Working through the night, Austin made good on his word: all 520 people left with the gift of hearing.

“I’m still amazed we were able to do it, and we didn’t compromise the help we gave them,” Austin, 65, said of the 2007 mission, one of several he does every year. “I want to do that all the time. It’s a new standard…it was a miracle.”

However, this miracle worker didn’t always aspire to be a hearing-aid tycoon, let alone a donor of more than 20,000 hearing aids annually. As a young man, Austin intended to be a doctor.

“I didn’t want to do research, I wanted to do missionary work, clinical work,” said Austin. “I wanted to help people directly and fix problems.”

To do this, Austin needed to finish school.
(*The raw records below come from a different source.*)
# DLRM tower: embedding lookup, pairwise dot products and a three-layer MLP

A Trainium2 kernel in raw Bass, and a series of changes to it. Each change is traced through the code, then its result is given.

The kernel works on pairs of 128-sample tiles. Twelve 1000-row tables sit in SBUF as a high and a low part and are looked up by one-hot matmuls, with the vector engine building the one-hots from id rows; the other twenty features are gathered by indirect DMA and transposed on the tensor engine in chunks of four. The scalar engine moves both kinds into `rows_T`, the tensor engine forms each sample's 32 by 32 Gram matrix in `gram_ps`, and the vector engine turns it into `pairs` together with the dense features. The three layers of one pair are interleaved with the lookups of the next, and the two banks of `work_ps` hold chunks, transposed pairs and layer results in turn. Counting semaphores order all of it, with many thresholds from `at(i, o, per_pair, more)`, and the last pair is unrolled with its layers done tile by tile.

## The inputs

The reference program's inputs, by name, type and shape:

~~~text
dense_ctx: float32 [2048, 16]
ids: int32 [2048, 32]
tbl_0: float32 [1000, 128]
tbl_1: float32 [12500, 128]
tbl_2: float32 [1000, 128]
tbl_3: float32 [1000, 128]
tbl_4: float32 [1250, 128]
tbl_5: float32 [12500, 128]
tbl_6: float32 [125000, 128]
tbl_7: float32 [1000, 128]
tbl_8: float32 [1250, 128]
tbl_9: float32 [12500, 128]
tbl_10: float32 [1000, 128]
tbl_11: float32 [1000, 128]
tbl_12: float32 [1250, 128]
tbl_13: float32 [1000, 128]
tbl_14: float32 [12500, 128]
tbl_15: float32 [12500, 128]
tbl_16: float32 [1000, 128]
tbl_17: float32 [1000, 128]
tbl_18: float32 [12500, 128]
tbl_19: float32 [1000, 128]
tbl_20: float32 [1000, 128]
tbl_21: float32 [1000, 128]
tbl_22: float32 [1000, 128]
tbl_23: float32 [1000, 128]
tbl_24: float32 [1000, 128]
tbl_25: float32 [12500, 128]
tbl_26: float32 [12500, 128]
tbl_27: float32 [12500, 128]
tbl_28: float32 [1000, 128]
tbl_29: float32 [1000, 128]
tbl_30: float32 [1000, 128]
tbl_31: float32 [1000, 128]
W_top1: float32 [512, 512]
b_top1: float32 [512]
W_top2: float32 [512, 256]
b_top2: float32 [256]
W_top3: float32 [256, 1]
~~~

In 1961 he went to the University of Minnesota to take enough credits to attend medical school, working part-time for a hearing-aid dealer—where he soon found his true calling.

“I had the opportunity to see people hearing again after having these profound losses and being shut away from life, all because of their hearing impairment,” Austin said. “I saw the value of the work, and you don’t have to experience losing people like surgeons can. I told myself, ‘There’s no morbidity here, and you really get to help people.’”

Soon thereafter, Austin dropped out of school and opened his own hearing-aid repair company. By 1971, Austin bought Starkey Laboratories, Inc., a small hearing-aid company. “From the very outset, if I had someone who needed hearing help, if I was working personally, if they couldn’t afford a hearing aid, I would try to help them out,” Austin said.

“I [told hearing-aid distributors] that if the person couldn’t afford the hearing aid, to write down ‘Starkey Fund.’” This focus on charity over profit soon became the company’s motto: “Hearing is our concern.”

But he soon had a realization: “I said, ‘Bill, what about the people who have less than nothing and can’t afford your hearing aids?’…so I said, ‘Hearing is our concern so that the world may hear,” which became the motto of the Starkey Fund, which became the Starkey Hearing Foundation in 1973.

Austin has been as successful in his business as well as his philanthropic ventures, fitting five presidents as well as celebrities like Paul Newman, Steve Martin, and Marlee Matlin.

Meanwhile, Starkey Laboratories has thrived, releasing in 2006 nFusion technology, which eliminates hearing-aid ringing and enables telephone use through nanotechnology.

Buoyed by this success, Austin has relentlessly built upon the Foundation, traveling across the country and to 150 nations worldwide to provide poverty-stricken communities with the chance to hear again. In 2005, Austin fitted Rebecca Lanier, one of America’s oldest people at age 115.

In his missions abroad, Austin has had similar success: he recalled one mission to Mexico, where a woman dying of kidney failure kept herself alive long enough to receive her hearing aid and finally thank her caretakers aloud.

In Guatemala, Austin met a deaf 13-year-old whose 8.5-foot frame left him wheelchair-bound. “We put hearing aids on him, and he could hear perfectly,” Austin said. “He was actually a genius; he was just trapped in this body, with these joints that he couldn’t move around with… It’s changed his life so much because now he will be able to communicate with people.”

“You see people that are isolated and alone, and they’re connected with life again,” continued Austin. “You are never too old for hearing—it’s what connects you to your life. Even if you are on your deathbed, you always want somebody to say ‘We love you, Dad,’ or ‘We love you, Mom.’ You never want to miss a part of your life.”